First get help for your mental illness, then focus on changing yourself if you still want to. I understand wanting to "surround yourself in beauty and then becoming the beauty yourself" because I felt the same way; however, I did it by wearing clothes that made me feel good about myself, not changing my personality.

 

Please please please listen to your daddy and go seek help. Suicide is not something to be taken lightly, and you won't be able to fix it just by pretending you're something that you're not. The goal is to love yourself, not to love a fake version of yourself.
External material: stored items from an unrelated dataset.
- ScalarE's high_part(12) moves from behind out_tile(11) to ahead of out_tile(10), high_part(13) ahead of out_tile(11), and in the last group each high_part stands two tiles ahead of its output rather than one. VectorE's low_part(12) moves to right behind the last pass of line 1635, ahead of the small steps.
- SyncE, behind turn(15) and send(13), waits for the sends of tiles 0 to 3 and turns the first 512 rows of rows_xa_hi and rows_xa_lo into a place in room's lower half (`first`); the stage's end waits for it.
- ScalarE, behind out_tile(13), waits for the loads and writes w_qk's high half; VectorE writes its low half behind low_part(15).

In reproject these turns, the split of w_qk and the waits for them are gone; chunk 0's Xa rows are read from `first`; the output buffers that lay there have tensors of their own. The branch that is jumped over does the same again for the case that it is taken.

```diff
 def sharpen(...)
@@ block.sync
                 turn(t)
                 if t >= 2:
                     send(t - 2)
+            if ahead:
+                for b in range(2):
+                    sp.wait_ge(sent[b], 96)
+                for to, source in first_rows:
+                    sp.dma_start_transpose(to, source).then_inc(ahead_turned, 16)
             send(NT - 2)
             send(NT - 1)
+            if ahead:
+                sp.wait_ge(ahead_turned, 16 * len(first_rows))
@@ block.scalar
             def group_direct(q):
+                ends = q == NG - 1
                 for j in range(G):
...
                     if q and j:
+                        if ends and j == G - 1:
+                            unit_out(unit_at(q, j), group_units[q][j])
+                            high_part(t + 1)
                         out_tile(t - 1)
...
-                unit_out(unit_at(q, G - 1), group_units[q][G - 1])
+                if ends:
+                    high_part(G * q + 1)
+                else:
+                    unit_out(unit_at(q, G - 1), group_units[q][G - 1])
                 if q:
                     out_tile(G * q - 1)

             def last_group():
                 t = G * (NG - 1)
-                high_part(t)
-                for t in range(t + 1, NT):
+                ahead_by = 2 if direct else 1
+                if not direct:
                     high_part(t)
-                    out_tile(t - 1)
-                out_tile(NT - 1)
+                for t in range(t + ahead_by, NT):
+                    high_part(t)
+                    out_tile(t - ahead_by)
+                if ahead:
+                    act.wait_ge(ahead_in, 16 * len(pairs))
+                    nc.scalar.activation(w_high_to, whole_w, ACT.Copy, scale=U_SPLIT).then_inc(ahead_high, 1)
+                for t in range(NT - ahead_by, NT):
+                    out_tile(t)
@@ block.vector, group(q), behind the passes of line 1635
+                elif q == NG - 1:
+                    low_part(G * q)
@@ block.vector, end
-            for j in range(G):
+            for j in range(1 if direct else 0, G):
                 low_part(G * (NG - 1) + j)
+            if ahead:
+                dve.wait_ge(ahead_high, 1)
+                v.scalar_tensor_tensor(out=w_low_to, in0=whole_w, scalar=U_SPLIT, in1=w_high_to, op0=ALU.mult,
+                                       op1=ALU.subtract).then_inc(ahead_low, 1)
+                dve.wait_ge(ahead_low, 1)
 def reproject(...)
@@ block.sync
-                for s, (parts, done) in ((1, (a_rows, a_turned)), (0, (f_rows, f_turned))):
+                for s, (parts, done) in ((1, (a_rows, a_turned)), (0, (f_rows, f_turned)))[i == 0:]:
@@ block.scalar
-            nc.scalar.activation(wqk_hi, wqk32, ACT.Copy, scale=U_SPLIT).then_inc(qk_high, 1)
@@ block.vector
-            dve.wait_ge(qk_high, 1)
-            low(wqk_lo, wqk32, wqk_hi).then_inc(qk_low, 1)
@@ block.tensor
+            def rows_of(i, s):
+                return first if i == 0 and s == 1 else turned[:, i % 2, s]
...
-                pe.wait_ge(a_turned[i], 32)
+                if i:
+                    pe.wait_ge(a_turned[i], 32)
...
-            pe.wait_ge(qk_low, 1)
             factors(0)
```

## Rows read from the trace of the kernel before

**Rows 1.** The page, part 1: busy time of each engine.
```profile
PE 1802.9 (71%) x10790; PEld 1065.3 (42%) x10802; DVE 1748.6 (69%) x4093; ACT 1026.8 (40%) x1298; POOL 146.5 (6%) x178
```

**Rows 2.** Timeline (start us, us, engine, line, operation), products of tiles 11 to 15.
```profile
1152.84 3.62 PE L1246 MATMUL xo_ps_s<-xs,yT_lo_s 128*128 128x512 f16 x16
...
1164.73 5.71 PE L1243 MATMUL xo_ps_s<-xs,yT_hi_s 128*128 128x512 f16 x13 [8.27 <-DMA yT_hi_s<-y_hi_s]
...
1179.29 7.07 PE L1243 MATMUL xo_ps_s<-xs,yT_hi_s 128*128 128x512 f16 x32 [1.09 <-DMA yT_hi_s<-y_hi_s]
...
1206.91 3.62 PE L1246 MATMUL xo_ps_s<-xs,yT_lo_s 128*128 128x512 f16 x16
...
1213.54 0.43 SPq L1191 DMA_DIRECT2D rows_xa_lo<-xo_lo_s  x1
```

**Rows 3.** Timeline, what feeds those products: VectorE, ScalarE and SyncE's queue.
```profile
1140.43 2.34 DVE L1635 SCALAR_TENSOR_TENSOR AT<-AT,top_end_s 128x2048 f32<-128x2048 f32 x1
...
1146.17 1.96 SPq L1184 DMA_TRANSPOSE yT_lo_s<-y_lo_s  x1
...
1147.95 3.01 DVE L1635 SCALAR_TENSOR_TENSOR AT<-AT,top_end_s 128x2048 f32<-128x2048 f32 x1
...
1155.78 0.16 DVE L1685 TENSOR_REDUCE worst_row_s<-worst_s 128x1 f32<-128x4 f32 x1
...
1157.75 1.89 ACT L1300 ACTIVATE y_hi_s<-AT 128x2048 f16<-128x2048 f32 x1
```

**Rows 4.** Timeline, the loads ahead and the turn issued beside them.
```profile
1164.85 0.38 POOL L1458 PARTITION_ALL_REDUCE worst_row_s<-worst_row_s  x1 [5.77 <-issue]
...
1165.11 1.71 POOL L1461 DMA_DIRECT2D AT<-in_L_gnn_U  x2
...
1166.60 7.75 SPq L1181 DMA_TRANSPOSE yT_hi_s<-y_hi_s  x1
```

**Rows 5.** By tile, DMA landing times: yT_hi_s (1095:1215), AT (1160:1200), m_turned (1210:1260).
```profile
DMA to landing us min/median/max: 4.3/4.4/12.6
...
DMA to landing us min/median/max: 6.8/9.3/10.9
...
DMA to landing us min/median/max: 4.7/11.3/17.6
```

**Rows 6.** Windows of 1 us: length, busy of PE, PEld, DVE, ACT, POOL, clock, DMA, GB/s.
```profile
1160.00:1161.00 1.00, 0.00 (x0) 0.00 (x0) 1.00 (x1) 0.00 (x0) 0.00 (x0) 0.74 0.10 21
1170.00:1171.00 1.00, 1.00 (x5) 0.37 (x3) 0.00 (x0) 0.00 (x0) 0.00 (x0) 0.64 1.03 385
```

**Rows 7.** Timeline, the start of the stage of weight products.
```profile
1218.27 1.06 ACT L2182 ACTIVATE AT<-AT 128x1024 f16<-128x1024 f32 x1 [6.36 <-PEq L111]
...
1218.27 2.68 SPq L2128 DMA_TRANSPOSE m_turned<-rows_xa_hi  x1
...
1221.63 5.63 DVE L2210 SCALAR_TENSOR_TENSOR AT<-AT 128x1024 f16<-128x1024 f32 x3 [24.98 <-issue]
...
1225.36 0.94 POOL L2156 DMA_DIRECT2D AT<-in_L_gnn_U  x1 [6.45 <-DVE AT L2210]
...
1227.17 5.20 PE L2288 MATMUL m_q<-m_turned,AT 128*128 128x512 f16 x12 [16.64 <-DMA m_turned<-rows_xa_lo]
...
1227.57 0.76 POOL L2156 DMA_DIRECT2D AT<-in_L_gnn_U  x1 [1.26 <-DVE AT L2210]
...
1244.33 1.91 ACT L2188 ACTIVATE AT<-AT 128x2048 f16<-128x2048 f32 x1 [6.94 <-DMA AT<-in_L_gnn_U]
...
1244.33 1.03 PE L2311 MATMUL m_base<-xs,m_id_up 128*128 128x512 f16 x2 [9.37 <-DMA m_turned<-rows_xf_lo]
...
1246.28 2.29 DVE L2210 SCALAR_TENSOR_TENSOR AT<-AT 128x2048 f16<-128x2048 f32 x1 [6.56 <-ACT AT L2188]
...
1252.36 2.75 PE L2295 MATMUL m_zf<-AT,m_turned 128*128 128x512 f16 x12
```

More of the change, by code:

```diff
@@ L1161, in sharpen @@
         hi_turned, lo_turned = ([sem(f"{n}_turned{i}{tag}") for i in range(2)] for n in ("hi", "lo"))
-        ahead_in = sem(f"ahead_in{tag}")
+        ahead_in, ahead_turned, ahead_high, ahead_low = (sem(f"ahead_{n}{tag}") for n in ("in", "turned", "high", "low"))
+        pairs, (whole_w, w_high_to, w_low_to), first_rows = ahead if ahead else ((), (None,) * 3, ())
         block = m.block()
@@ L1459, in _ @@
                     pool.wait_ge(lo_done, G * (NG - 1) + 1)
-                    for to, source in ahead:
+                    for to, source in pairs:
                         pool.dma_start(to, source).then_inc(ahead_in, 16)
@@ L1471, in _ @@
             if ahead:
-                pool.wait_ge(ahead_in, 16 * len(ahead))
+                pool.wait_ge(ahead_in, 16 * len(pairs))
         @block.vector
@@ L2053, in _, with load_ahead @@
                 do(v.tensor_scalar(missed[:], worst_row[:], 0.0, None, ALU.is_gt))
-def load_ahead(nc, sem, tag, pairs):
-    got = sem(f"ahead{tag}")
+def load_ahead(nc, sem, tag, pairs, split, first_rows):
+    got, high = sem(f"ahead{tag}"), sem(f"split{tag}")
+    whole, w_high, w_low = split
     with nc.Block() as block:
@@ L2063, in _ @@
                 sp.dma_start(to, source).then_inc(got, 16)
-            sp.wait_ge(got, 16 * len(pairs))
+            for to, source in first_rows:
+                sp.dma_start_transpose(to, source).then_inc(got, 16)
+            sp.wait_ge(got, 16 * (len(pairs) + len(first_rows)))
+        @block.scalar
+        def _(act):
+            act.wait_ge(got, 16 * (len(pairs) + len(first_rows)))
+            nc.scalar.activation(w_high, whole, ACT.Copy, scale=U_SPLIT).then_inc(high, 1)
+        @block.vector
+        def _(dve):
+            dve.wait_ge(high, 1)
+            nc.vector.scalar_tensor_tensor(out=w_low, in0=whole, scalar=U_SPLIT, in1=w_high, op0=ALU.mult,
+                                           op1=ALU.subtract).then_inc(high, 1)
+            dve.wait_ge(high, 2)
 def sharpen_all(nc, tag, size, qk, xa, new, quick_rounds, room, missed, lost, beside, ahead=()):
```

I promise it's possible because hundreds of thousands of people have felt the way you do and have learned to love themselves in the same way.

  • Like 1
Posted

Couldn't agree more with Cuppycakes.

 

It is the hardest thing in the world to seek help for mental illness. We all know and are told that it's important and yet its so tempting to try to do it ourselves.

 

I'm sure there are a tonne of metaphors out there for this but i'll put it plainly. Trying to fix yourself by yourself is making things a thousand times harder because mental illness seeps so deeply into everything its impossible to judge things clearly. Seeking outside assistance is critical because when someone impartial can look at the situation clearly then you can rely on their judgement.

 

Please seek help. When it comes to suicidal thoughts/tendencies it is just not worth the risk of going at it alone.

  • Like 1
Guest Princessaj
Posted

Be proactive and do it soon. You are young and have your whole life ahead of you and so many more things that are going to require you to be strong and beautiful, mind, body and soul.

 

You will have to make peace with your demons, like I have. I see Mental illness Professionals as tools for my wellbeing. I have used them all my life with my many challenges. When I am sick I go to the Doctor that specializes for what needs healing. When I had cancer, I saw an Oncologist and they saved my life. It's the same case for a Psychiatrist, they heal me mentally.

 

When you have gotten a Psychiatrist that you feel comfortable with, consider working with a Life Coach too. They are trained to help with reinvention, goals, focus.."be more delicate and sweet and loving and soft" is such a splendid plan. You will find someone that will guide you to exactly where YOU want to be. Hugs!!!